Abelhas nativas ajudam ainda na polinização agrícola
Já existem aproximadamente 40 culturas beneficiadas pelas abelhas sem ferrão, como açaí, morango e café, que são polinizadas naturalmente e de graça por elas, diz a Embrapa. Por isso, é interessante para o produtor rural manter áreas de mata perto das plantações. No açaí, por exemplo, a entidade relata casos de 400% de incremento na produtividade com as abelhas por perto. Dessa forma, todos ganham, o produtor e o meio ambiente.

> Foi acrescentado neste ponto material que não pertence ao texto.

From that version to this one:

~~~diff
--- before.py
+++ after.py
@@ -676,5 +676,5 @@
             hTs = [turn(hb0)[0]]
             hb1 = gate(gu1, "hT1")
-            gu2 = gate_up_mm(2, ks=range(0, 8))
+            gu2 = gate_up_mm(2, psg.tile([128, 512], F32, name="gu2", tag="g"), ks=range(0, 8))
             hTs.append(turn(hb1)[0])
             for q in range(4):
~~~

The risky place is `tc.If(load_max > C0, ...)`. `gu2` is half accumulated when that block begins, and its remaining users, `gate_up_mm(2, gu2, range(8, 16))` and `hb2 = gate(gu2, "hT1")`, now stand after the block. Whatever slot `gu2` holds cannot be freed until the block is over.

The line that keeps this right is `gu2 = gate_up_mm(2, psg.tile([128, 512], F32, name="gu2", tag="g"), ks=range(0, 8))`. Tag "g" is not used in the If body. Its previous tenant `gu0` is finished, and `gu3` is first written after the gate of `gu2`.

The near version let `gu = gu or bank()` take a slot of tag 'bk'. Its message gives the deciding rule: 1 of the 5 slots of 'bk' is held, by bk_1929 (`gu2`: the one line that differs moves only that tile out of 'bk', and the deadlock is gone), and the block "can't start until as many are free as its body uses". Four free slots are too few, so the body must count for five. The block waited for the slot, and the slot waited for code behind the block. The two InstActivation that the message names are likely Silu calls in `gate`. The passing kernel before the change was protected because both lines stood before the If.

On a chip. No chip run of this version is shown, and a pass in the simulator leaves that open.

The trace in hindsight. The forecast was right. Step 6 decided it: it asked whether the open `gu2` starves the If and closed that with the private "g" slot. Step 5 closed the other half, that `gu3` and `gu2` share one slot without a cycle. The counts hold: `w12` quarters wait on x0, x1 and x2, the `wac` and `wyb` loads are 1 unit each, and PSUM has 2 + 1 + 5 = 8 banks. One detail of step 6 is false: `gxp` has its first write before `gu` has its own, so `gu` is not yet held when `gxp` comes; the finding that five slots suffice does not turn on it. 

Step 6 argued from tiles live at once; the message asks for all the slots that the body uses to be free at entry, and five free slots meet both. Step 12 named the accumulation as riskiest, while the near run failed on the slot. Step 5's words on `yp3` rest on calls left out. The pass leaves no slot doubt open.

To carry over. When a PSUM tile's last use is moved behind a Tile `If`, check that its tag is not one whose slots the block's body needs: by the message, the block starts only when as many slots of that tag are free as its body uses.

Essa é também uma atividade desenvolvida por agricultores, em sua maioria familiares, que têm total interesse em manter a floresta em pé. Afinal, diferentemente das abelhas tradicionais, que se alimentam em qualquer lugar que encontrem açúcar, incluindo restos de comida, as indígenas buscam alimentos somente em flores e frutas de árvores nativas.
Ou seja, a meliponicultura é uma atividade efetivamente sustentável, que não só gera renda para quem vive em áreas de floresta, mas traz ganhos sociais e ambientais.
“Quando uma pessoa compra um pote de mel de abelha sem ferrão, não está comprando apenas um alimento saudável. Ela está ajudando a preservar a nossa biodiversidade e gerando renda para os guardiões da natureza”, salientou Menezes.